Исследования Фонда «Общественное Мнение» показывают, что нынешнее молодое поколение (18–25 лет) плохо помнит дефолт 1998 года. Это заставляет многих усомниться в том, что современная молодежь сумеет преодолеть кризисный период с минимальными для себя потерями.
Воспитанные в относительно стабильные «нулевые» годы нынешнего века, они не имеют опыта самостоятельного выживания в условиях жесткого ограничения ресурсов, зато легко ориентируются в современном «потребительском море» товаров и услуг.
Скептики утверждают, что незакаленная дефолтом молодежь не сможет удачно адаптироваться к кризису, поскольку запросы ее слишком высоки, она не умеет экономить, обладает чрезмерным чувством собственной значимости и ощущением, что «все ей должны».
Как показали исследования ФОМа, 80% представителей нынешнего молодого поколения не помнят, какие именно события происходили в августе 1998 года. Только каждый пятый россиянин в возрасте 18–25 лет (19%) смог что-то сказать об этом.
Показательно, что молодые участники фокус-групп, рассуждая о дефолте, чаще говорили не «я», а «мы». Очевидно, что «лихие 90-е» имеют для нового поколения не личный, а исключительно семейный формат воспоминаний:
«Когда произошел дефолт, то очень сильно возросли цены. Первую неделю мы ходили по магазинам и просто смеялись. Ну, я не знаю, это какой-то истерический смех был. Ну, как говорят: не веришь, потом плачешь, потом привыкаешь. И вот первые ощущения, когда там все буквально в разы, ну, просто вообще первые дни не понятно было, как такое могло быть».

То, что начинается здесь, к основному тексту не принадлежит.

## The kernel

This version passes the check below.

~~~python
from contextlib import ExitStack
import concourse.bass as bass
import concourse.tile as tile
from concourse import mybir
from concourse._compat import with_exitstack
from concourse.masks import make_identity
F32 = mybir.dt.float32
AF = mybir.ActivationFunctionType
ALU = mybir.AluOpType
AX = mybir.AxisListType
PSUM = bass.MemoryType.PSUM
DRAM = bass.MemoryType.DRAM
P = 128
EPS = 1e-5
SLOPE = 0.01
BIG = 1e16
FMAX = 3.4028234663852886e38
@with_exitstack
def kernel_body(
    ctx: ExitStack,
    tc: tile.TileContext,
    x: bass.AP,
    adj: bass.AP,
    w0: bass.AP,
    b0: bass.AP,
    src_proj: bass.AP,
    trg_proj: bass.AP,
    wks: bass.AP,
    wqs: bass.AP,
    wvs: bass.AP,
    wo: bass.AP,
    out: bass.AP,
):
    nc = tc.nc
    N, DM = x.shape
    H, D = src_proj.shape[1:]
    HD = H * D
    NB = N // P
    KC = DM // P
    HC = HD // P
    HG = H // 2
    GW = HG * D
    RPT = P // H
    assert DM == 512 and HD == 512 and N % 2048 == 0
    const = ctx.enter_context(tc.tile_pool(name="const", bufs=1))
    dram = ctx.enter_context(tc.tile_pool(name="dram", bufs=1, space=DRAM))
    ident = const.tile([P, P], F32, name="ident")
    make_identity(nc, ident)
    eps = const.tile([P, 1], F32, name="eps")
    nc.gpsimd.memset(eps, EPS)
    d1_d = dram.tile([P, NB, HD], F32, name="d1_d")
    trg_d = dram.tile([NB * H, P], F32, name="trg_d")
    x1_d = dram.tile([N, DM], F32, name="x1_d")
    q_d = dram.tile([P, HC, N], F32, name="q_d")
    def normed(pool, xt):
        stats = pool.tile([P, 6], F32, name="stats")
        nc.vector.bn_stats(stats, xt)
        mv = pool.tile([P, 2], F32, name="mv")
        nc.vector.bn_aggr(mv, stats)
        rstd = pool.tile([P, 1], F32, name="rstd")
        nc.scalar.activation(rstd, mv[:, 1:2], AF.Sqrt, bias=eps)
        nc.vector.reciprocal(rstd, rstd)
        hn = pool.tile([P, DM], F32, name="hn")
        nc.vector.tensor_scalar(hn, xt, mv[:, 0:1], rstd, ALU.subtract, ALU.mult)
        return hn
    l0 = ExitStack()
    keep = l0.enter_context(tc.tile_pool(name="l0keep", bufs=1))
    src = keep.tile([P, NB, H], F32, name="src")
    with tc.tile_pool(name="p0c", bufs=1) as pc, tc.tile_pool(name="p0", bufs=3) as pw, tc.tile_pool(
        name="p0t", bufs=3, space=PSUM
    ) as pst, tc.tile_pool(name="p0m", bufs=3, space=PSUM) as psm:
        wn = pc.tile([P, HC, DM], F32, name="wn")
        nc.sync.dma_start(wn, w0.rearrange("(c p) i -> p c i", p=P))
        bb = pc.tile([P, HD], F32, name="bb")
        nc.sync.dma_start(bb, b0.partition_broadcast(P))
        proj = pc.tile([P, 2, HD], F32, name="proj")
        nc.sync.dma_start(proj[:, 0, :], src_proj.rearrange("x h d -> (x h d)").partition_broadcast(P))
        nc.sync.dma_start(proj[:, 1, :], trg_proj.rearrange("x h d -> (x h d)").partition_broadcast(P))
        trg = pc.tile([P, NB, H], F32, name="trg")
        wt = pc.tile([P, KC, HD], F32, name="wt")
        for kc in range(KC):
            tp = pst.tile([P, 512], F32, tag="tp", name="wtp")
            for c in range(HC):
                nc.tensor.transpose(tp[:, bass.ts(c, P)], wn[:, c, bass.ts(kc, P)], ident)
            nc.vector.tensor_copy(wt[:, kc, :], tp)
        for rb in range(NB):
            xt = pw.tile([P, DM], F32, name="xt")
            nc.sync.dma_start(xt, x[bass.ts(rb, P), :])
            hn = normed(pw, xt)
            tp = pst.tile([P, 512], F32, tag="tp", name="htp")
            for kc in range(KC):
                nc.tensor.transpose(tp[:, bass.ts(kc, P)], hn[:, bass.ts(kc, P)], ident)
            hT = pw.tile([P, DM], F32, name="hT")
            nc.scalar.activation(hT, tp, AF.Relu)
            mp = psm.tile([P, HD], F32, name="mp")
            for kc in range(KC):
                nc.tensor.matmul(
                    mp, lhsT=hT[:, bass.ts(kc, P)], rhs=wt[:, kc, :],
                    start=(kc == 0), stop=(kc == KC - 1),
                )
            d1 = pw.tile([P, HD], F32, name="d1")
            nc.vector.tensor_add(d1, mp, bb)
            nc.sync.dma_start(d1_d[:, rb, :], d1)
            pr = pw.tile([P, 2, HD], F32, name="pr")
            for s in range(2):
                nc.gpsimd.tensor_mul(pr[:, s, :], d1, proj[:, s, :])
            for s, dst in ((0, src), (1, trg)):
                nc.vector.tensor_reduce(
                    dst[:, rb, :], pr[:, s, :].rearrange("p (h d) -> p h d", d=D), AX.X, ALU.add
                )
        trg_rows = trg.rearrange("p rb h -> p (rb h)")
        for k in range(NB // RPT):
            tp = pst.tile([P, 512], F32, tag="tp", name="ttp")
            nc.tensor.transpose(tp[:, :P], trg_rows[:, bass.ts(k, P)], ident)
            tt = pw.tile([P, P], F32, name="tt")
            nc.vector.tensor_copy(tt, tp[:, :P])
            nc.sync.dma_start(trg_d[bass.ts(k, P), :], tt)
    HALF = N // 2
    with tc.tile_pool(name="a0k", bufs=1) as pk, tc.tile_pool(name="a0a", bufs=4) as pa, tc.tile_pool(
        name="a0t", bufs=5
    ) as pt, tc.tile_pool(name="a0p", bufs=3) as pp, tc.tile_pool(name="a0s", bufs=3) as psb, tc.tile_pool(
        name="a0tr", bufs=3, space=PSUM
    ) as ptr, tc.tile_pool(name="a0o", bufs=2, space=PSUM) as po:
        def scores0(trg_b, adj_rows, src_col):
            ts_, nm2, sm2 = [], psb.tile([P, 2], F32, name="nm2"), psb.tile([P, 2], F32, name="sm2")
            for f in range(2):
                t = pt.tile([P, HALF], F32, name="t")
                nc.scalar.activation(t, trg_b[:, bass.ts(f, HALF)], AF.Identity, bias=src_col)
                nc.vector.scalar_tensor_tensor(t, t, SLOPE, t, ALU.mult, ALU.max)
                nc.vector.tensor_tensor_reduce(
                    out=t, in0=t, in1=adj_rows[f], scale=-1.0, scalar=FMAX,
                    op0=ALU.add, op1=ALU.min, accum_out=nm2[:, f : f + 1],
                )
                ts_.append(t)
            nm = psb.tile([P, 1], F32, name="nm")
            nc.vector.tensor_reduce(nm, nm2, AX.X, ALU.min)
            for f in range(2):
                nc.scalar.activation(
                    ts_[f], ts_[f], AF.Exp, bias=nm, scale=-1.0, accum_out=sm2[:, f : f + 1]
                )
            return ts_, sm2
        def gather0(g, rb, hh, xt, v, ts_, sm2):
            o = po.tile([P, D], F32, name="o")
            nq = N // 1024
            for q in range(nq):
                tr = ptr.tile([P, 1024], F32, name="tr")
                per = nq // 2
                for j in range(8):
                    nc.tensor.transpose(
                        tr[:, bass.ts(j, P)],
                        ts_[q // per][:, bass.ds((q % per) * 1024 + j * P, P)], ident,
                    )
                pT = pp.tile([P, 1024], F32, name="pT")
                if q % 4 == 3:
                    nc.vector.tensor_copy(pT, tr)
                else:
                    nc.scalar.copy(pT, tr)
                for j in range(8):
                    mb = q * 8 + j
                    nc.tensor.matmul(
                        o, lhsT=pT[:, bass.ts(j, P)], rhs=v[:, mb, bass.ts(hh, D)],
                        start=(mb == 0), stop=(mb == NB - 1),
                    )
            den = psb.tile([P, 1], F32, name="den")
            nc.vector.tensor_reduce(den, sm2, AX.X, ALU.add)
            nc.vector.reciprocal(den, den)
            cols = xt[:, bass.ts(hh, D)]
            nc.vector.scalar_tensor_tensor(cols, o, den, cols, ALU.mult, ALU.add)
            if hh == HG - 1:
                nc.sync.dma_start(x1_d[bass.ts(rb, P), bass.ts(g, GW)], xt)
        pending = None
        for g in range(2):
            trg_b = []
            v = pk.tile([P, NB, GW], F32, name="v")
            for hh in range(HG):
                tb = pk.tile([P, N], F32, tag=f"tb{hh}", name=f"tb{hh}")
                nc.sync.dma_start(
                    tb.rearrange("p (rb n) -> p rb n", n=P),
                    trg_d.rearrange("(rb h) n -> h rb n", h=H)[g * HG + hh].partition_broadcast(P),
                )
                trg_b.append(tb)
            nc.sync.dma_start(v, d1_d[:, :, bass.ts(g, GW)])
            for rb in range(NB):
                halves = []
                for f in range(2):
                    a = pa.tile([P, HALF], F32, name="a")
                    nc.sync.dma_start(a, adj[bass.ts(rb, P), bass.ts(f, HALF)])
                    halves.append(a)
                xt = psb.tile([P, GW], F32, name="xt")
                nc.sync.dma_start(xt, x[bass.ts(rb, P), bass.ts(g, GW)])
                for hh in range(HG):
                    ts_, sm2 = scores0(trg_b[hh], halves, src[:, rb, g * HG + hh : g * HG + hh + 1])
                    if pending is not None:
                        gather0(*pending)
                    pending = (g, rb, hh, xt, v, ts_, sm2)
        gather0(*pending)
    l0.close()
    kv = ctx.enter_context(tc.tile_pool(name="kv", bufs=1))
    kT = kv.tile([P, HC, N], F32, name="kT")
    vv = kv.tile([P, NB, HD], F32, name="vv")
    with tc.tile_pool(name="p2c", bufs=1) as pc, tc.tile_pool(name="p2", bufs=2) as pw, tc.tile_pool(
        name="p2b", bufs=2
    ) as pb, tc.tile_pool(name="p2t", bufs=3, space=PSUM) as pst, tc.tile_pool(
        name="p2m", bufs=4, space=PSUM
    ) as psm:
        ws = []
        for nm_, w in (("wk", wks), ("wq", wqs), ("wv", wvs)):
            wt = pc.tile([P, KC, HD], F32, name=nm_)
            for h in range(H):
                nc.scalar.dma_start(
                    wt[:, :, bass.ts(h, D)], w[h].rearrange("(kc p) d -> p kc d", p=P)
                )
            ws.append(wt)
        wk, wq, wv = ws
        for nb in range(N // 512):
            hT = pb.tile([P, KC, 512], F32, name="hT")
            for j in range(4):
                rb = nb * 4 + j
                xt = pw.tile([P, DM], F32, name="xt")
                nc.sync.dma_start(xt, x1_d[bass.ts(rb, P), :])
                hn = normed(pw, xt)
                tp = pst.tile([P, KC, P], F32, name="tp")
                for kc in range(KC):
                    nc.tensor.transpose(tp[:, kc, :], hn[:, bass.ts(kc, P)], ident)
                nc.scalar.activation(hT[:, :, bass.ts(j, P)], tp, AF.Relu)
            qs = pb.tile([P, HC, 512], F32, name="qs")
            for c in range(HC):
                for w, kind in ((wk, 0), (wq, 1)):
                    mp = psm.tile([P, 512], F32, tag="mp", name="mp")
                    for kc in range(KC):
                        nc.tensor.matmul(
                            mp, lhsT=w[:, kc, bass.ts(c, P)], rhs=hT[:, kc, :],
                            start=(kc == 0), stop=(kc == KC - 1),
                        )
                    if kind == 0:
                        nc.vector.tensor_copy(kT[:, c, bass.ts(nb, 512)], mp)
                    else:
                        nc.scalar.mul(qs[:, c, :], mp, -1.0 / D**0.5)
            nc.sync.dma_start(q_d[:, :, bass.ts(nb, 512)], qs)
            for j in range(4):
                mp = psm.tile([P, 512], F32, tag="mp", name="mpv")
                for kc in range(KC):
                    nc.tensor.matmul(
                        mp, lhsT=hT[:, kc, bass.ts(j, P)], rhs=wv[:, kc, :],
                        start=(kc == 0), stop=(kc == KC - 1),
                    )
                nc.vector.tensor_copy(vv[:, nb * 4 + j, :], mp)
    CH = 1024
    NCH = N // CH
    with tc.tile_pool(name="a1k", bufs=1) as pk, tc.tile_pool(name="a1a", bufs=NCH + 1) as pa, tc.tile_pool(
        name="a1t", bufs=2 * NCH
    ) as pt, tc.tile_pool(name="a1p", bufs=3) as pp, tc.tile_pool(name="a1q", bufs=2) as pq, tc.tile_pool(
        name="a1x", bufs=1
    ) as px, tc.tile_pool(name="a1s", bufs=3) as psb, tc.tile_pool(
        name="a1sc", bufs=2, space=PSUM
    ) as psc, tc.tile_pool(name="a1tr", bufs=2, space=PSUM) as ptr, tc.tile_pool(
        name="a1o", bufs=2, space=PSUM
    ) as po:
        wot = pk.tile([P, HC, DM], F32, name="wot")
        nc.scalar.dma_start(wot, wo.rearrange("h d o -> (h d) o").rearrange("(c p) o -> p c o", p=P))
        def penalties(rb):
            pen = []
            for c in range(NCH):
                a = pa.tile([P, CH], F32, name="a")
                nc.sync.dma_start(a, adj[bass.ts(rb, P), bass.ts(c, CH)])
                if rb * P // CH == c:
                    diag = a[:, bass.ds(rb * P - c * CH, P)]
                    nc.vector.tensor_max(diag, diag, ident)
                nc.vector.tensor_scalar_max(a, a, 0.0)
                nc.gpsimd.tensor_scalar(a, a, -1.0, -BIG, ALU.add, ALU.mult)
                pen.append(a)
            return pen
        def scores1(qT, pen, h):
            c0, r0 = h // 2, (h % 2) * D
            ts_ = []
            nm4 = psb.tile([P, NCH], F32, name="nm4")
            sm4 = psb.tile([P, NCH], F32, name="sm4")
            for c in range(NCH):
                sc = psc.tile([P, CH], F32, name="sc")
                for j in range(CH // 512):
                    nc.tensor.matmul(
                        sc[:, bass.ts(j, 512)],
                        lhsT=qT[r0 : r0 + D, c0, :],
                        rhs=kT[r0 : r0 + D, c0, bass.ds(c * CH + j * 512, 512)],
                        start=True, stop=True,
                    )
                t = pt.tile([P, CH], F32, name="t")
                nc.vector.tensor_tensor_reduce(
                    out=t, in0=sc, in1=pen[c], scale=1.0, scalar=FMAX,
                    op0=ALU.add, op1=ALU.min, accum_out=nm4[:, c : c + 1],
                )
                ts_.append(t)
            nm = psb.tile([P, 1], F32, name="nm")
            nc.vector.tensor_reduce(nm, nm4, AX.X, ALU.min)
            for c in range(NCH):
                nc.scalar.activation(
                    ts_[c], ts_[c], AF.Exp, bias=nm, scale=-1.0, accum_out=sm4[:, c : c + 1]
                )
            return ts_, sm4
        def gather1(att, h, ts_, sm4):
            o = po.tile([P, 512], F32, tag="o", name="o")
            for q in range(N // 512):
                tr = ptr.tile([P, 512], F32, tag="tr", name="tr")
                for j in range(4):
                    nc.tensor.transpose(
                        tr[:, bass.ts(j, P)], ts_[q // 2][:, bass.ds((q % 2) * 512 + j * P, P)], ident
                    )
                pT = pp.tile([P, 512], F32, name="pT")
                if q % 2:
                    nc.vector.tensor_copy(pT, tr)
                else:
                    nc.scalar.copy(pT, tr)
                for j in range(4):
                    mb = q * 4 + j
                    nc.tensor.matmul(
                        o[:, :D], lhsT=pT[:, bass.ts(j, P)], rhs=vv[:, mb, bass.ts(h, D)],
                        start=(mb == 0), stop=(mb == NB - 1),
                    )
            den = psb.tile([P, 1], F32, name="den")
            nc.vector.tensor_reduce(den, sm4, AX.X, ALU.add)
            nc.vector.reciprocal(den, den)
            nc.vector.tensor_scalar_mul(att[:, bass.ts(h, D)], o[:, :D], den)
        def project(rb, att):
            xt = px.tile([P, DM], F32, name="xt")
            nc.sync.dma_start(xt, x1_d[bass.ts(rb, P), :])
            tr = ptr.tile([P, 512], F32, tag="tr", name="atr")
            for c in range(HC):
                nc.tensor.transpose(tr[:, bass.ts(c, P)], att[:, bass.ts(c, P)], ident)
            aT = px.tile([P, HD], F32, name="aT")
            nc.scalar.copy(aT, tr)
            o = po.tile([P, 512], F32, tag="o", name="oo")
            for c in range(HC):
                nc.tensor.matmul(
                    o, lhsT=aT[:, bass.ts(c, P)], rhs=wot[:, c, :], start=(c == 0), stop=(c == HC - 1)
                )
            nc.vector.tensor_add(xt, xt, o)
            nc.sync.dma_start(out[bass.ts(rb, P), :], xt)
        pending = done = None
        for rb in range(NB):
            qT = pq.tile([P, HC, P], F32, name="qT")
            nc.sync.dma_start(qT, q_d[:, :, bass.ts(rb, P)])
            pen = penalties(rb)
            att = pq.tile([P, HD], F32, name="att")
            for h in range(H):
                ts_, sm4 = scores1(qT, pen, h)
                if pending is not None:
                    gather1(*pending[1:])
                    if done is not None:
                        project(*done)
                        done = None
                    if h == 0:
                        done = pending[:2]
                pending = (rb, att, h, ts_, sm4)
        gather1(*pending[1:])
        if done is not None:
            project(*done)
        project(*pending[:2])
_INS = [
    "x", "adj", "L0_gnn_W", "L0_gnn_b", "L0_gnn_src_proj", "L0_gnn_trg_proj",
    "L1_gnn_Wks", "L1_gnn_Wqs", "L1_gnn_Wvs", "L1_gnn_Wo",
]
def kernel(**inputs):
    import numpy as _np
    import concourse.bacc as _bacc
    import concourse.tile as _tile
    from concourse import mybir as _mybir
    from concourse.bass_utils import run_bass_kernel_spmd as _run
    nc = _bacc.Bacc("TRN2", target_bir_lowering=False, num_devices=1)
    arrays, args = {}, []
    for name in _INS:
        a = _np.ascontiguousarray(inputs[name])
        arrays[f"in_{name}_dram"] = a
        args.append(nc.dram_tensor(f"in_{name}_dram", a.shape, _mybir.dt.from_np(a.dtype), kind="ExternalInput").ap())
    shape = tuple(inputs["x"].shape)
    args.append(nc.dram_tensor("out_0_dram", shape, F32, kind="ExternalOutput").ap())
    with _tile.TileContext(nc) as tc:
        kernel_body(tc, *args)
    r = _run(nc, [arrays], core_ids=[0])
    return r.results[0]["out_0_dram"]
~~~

«Единственное, что я помню из своей жизни, что когда у мамы не было работы, ее сократили, завод закрылся, а папа работал – вот мама покупала четыре пачки масла на месяц, распределяла, мясо давала только папе, мороженое – по праздникам. Жили на одну зарплату, я это тоже помню. Вот это было, конечно, плохо».
«Я помню, мы зашли в магазин и на помененные десять долларов дофига всего купили».
Судьба семьи в «период выживания» оказала влияние на жизненные установки молодого поколения. Некоторые его представители прочно усвоили, что подобное может случиться в любой момент, а потому «надо запасаться впрок» (заметим, что дискуссии проходили в сентябре этого года, когда нынешний кризис еще был «чужой бедой»):
«После этого [дефолта] какое-то время все время хотелось по привычке покупать продукты впрок».
«Да, запасаться. И до сих пор недоверие к стране на основании этого».
«Я до сих пор вот так запасаюсь, вроде того».
Другие, более карьерно ориентированные участники дискуссий, напротив, уже тогда, в 1998-м поняли, что «лекарство» от кризиса – не сокращение потребностей, а достижение определенного уровня благосостояния, позволяющего не зависеть от внешних обстоятельств:
«Наверное, для меня на будущее сложилось мнение, что нужно учиться, получать образование, нужно найти очень хорошую работу, работать и не бояться таких перемен, и государству, наверное, не всегда нужно верить, нужно свое мнение иметь».
Характерно, что среди молодежи заметно меньше доля тех, кто считает, что кризис 1998 года имел исключительно отрицательные последствия для России (42%, тогда как среди россиян в целом так считают 52%). Каждый пятый представитель «нового поколения» (21%) уверен, что положительные последствия у кризиса тоже были.
Впрочем, обвинения молодежи в «неопытности» и низкой способности противостоять сложным экономическим ситуациям раздаются и за границей. По прогнозам экспертов, нынешнее поколение молодых европейцев и американцев, выросших в период политической стабильности и потребительского бума, также не избежит психологических проблем, порожденных необходимостью выживать в новой реальности.